That is proving difficult for Raz and a number of other West Bank settlers who say they cannot raise enough money to move back inside Israel at a time when the government is paying thousands of others to do just that. With Prime Minister Ariel Sharon moving to evacuate all of the settlements in the Gaza Strip and four in the West Bank next week, Raz said his community is now a place where only the most ardent religious settlers choose to live.
"If Sharon is knocking on doors . . . in Gaza, in two years he could be knocking on our doors, and I don't want to wait," said Raz, 51. "We are hostages to the state of Israel. The government knows we cannot afford to move."
Sharon's Gaza disengagement plan and the construction of a barrier between Israel and the Palestinian population of the West Bank have had unintended consequences for Jewish settlements like this one. Although not scheduled to be evacuated, a small but growing number of residents here and in several settlements nearby are clamoring to leave the West Bank for more stable lives on the other side of the Green Line, the 1949 armistice boundary separating Israel from the West Bank.
Once completed, Israel's separation barrier will leave an estimated 80,000 settlers on the Palestinian side, including many in the northern West Bank, the region that was once the cradle of the settlement movement. Coupled with the Gaza evacuation scheduled to begin Monday, the barrier's route has convinced many settlers originally drawn here by low-cost government loans and spacious back yards that their days in the occupied territories are numbered.
In recent months, Raz has begun leading a small insurgency within several West Bank settlements, where agreeing with disengagement or expressing a desire to leave are often met with hostility. The group has formed a nonprofit organization called One Home with the goal of securing government compensation similar to the packages being offered to the 9,200 Gaza and West Bank settlers scheduled for evacuation.
As part of the effort, a member of Israel's parliament has drafted a bill that would require the government to buy settlers' homes if a peace agreement is reached with the Palestinians. Settlers who want to leave the West Bank could immediately borrow against their future compensation.

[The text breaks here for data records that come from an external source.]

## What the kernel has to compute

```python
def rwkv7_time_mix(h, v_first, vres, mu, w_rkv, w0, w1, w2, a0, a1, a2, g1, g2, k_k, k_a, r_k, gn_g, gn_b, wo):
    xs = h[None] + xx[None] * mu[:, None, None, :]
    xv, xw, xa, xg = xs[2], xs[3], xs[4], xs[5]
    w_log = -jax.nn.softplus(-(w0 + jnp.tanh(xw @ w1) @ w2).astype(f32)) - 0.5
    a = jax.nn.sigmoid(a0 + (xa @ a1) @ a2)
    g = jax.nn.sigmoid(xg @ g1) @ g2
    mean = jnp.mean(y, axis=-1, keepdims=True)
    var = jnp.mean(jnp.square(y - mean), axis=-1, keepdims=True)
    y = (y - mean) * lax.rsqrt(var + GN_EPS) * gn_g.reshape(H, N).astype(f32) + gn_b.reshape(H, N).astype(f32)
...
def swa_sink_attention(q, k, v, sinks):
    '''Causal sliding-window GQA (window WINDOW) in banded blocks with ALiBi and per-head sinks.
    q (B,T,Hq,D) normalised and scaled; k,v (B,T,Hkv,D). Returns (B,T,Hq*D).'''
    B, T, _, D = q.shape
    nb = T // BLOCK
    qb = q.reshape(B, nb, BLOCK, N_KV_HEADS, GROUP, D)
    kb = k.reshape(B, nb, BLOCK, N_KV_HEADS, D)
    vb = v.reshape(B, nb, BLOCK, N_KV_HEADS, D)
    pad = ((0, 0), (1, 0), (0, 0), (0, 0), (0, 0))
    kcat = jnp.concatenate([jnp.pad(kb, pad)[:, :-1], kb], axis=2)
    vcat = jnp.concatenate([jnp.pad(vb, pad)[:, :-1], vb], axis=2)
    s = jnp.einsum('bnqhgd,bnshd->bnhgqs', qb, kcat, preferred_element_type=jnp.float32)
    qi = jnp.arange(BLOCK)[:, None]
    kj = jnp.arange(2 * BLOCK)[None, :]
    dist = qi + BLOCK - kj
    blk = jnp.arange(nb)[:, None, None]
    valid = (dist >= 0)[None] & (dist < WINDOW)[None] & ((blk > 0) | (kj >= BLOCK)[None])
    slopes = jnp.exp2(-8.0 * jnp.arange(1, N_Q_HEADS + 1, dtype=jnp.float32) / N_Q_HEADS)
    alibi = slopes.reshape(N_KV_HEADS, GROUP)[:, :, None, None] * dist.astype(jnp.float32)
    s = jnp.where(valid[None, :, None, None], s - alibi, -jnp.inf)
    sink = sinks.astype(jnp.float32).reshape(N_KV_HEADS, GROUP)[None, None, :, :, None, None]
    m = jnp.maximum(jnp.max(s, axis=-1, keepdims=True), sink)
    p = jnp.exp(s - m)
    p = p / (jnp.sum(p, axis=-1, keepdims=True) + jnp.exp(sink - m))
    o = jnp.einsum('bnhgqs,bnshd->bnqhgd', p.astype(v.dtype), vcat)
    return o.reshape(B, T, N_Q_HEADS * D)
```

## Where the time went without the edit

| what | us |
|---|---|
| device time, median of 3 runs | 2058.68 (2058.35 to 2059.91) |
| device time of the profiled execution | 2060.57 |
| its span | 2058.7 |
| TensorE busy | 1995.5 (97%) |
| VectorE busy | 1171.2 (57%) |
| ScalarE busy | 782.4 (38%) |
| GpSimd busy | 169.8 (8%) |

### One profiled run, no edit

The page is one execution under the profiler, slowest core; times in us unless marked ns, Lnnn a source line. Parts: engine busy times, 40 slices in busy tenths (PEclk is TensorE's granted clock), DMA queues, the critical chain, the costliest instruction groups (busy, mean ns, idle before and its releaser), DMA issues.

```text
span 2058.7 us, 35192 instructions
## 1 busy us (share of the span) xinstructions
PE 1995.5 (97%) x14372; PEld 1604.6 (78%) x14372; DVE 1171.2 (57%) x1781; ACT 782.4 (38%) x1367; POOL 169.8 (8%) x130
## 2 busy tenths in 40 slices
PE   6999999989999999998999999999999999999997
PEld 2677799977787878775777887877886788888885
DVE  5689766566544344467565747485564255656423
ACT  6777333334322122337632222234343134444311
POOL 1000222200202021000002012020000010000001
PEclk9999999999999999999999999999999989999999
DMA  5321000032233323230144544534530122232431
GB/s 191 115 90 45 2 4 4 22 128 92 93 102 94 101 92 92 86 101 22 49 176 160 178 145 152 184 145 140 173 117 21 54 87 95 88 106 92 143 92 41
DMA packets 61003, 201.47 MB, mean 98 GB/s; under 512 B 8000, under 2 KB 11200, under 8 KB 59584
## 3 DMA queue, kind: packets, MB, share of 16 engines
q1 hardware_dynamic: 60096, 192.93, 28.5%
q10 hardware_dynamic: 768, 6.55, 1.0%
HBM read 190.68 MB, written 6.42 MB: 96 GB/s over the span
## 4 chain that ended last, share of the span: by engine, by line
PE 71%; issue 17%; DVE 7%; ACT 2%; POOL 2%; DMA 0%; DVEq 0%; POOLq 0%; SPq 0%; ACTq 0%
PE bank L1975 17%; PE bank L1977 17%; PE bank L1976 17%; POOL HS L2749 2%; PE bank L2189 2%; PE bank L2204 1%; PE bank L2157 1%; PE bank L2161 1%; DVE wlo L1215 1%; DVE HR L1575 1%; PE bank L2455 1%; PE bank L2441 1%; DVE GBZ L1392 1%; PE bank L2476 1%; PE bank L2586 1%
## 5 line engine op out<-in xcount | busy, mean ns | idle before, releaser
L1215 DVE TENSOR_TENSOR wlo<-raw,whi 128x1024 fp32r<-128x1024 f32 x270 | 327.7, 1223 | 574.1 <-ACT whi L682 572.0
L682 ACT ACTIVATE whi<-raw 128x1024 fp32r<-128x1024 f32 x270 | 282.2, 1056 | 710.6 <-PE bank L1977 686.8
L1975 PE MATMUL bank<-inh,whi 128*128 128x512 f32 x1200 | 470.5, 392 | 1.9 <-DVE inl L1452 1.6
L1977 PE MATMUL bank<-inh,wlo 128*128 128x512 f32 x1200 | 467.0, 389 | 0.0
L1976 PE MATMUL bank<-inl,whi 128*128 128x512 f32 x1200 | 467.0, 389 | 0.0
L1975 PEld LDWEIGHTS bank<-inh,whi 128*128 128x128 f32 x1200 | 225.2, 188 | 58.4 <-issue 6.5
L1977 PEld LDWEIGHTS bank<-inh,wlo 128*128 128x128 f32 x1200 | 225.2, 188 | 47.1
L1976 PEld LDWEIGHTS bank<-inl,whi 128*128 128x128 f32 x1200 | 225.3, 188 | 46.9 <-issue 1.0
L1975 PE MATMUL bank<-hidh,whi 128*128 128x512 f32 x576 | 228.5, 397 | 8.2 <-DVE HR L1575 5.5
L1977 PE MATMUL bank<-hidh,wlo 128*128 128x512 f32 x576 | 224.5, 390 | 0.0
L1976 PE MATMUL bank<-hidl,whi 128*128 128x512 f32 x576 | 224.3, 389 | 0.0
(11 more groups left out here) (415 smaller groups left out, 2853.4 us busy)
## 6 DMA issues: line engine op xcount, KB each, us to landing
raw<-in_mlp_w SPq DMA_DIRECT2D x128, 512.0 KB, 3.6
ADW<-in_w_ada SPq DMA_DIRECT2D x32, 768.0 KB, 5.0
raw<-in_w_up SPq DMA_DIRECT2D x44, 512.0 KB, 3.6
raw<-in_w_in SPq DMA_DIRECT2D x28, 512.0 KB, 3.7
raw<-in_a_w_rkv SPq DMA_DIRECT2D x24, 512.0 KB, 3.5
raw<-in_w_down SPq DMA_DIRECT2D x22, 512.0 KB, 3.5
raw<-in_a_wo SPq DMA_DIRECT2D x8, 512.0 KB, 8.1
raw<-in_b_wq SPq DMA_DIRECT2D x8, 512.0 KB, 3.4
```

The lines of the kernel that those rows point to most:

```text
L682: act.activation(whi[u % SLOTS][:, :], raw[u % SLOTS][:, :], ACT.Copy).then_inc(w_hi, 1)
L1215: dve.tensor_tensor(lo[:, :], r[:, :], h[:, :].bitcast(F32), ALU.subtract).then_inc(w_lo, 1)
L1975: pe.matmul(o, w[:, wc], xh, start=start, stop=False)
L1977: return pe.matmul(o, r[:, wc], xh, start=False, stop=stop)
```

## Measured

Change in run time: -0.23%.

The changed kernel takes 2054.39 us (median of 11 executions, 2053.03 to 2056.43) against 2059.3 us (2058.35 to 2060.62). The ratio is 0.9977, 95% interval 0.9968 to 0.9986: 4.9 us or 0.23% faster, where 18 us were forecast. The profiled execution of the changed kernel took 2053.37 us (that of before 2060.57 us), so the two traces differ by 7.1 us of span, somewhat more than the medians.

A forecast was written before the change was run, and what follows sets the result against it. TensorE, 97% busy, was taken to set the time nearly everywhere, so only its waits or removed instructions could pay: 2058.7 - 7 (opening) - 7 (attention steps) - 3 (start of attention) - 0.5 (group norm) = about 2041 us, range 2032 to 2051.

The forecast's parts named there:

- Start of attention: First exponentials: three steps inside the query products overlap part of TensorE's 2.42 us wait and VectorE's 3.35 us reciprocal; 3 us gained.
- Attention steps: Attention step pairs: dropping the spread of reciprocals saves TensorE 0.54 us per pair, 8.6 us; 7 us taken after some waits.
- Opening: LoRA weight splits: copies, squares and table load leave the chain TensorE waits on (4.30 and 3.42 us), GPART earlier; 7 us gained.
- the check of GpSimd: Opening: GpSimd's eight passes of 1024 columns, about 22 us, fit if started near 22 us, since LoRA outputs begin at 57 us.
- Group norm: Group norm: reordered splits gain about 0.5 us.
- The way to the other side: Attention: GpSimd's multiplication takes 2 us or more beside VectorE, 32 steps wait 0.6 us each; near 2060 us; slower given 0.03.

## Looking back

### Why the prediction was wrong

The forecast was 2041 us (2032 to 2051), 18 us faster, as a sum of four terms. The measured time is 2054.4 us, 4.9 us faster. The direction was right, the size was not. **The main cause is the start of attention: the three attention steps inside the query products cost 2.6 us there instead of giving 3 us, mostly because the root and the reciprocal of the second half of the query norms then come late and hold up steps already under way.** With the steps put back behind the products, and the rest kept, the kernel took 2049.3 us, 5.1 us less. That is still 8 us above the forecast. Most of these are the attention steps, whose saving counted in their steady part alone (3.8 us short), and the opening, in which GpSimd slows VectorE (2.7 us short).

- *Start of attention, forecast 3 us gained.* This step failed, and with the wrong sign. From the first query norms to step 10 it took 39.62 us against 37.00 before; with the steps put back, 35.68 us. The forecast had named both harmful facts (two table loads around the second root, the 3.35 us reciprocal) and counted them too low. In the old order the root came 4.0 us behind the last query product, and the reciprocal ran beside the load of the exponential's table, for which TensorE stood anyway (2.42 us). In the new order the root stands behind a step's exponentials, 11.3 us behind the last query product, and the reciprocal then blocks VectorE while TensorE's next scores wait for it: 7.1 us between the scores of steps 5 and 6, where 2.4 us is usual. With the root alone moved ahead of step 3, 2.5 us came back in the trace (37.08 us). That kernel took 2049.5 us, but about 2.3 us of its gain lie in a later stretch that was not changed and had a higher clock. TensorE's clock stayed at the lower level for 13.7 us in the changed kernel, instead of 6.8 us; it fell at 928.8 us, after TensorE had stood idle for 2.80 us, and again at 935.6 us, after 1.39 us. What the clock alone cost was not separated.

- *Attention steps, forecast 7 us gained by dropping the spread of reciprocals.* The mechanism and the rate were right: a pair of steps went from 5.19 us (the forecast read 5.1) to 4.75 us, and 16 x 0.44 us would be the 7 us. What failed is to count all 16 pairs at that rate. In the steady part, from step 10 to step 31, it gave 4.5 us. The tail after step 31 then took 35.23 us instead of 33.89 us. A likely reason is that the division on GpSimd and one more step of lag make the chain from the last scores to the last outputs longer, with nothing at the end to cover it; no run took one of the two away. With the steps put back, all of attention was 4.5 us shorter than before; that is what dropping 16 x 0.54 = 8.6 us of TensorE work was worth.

Surveys indicate that thousands of people are eager to leave the West Bank settlements, which many Palestinians and Israelis believe are a prime impediment to the creation of a Palestinian state alongside Israel. Such numbers do not amount to a mass exodus; an estimated 250,000 settlers live in the West Bank, not including those in East Jerusalem neighborhoods annexed by Israel following the 1967 Middle East war, which also placed the West Bank and Gaza under Israeli control. But even small fractures jeopardize the settlement movement at a time when many Israelis view its members as religious extremists out of step with the rest of the country.
"In every community, there are people who want to leave for all kinds of reasons -- especially if they are going to receive money," said Shaul Goldstein, the deputy chairman of the Yesha Council of settlements in the West Bank and Gaza.

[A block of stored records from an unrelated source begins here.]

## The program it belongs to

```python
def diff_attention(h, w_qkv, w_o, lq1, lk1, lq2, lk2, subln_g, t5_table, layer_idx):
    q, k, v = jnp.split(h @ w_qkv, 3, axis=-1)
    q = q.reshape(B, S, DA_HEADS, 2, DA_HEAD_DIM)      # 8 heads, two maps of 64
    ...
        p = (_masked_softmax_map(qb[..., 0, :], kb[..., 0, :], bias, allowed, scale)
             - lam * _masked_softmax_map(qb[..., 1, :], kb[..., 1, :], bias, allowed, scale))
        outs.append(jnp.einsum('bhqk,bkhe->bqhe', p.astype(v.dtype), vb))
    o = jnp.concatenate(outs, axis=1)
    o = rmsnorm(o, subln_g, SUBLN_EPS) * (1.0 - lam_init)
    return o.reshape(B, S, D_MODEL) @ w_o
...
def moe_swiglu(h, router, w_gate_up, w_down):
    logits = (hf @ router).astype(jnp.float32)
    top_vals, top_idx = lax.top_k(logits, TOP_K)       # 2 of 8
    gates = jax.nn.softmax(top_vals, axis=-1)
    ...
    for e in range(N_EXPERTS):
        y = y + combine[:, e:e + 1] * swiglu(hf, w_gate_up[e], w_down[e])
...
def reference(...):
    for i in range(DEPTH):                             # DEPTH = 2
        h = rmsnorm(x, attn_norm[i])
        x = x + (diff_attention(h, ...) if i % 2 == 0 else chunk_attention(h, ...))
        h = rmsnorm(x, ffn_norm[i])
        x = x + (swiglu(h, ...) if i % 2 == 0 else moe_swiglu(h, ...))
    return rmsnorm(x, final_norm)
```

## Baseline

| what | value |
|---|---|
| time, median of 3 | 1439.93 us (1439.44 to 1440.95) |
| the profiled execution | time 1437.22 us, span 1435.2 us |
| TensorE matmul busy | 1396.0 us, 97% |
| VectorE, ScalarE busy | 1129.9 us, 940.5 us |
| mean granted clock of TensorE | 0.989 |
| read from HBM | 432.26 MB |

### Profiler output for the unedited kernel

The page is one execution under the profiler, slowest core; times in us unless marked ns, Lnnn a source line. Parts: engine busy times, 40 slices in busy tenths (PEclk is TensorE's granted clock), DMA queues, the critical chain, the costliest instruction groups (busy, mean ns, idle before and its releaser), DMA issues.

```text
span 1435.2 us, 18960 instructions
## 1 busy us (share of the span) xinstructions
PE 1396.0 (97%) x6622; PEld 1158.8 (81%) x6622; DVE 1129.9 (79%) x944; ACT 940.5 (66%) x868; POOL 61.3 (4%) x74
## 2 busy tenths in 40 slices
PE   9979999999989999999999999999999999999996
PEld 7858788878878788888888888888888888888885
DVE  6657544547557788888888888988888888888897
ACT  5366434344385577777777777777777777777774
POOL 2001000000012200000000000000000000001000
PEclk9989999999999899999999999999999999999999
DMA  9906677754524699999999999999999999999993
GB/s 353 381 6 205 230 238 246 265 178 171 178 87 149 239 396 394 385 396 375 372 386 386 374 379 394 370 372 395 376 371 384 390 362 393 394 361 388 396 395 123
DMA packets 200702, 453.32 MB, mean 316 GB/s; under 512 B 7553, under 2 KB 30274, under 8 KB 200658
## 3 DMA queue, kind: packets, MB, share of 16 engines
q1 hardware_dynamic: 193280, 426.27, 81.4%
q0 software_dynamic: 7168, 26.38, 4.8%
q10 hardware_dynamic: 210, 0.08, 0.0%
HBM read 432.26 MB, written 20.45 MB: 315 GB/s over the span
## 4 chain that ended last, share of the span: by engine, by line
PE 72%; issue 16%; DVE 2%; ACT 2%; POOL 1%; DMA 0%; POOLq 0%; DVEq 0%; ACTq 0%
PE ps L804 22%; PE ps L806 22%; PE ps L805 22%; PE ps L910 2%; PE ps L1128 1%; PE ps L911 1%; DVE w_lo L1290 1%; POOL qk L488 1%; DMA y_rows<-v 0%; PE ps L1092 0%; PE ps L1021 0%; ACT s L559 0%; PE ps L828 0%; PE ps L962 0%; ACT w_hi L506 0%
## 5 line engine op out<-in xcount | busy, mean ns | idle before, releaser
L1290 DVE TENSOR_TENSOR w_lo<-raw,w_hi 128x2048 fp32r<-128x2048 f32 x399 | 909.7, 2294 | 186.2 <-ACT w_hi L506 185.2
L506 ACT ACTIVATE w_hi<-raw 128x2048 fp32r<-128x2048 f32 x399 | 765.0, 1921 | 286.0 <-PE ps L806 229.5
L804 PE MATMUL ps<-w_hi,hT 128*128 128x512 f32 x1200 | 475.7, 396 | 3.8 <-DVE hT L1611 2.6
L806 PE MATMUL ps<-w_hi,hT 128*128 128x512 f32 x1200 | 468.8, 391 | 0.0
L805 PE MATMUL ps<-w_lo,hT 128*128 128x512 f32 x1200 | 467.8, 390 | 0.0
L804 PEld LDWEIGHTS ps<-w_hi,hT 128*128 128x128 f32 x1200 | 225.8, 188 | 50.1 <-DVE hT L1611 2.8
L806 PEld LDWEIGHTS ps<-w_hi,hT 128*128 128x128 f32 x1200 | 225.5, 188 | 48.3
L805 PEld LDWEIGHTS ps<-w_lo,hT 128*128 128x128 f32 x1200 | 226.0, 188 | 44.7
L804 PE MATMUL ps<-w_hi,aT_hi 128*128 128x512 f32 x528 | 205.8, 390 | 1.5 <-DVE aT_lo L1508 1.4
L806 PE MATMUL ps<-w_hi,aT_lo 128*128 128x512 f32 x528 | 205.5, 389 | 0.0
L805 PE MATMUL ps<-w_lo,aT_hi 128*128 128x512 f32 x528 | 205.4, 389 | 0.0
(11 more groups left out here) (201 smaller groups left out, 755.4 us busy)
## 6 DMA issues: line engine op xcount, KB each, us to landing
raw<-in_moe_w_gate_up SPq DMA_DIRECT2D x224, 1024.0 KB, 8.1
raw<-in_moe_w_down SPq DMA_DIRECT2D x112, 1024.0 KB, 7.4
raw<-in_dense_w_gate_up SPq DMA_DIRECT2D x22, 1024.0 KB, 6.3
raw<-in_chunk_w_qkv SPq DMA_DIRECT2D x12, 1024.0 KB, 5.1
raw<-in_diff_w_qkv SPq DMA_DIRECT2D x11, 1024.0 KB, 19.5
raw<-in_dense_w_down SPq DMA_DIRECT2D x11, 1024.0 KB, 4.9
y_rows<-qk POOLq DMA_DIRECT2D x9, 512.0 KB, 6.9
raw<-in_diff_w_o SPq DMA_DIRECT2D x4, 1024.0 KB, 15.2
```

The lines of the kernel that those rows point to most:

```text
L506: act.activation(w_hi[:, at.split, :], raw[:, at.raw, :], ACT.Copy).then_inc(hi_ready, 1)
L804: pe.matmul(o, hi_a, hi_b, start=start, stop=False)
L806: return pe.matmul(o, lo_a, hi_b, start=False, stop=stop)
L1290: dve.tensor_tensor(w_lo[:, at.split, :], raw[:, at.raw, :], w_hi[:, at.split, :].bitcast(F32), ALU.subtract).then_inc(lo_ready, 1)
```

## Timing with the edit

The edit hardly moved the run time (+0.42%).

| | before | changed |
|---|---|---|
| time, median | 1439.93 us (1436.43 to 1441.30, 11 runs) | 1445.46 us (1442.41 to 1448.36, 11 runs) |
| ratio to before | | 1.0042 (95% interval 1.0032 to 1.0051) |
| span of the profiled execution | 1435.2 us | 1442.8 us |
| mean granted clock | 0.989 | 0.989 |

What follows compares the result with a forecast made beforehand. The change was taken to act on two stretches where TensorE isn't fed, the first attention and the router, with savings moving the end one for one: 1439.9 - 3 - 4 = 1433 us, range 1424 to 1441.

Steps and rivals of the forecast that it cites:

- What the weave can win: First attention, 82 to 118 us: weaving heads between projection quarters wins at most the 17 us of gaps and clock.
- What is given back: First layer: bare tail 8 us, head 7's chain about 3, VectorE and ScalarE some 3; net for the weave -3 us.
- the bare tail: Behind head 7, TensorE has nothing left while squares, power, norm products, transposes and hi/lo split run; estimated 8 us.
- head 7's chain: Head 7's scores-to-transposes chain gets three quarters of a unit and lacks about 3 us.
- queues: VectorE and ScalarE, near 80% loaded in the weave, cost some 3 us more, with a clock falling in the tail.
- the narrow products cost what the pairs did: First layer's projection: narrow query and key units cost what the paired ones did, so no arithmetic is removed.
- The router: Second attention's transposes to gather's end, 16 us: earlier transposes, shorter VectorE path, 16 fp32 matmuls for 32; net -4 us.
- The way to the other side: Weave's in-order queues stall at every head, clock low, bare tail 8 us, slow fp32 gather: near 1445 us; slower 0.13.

A survey of settlers whose communities will be on the Palestinian side of the separation barrier found that 93 percent of respondents remain satisfied with where they live. But the poll of 502 settlers, conducted in June by the Israeli firm Geocartographia, also found that a quarter of respondents would consider moving across the Green Line if paid to do so. The survey was paid for by the One Home movement.
Some are already moving, without compensation. Though not scheduled for evacuation, the 230 people of Hermesh in the northern West Bank have all but abandoned the place in recent weeks.
"The Israeli government bears much of the responsibility for putting them there," said Avshalom Vilan, a legislator from the dovish Meretz Party who said he would introduce a settler-compensation bill after parliament returns from recess in October. "Now the Israeli government has a responsibility to bring them back."
Some of Karnei Shomron's 6,000 people were brought here by religious reasons, while others came for economic ones. Many of them commute each day to jobs on Israel's coastal plain 10 miles west of the settlement's guarded gates.
In 2002, a Palestinian suicide bomber attacked the shopping mall here, killing three children. The roads outside have also been the scene of violence, and property values in settlements throughout the region have plummeted.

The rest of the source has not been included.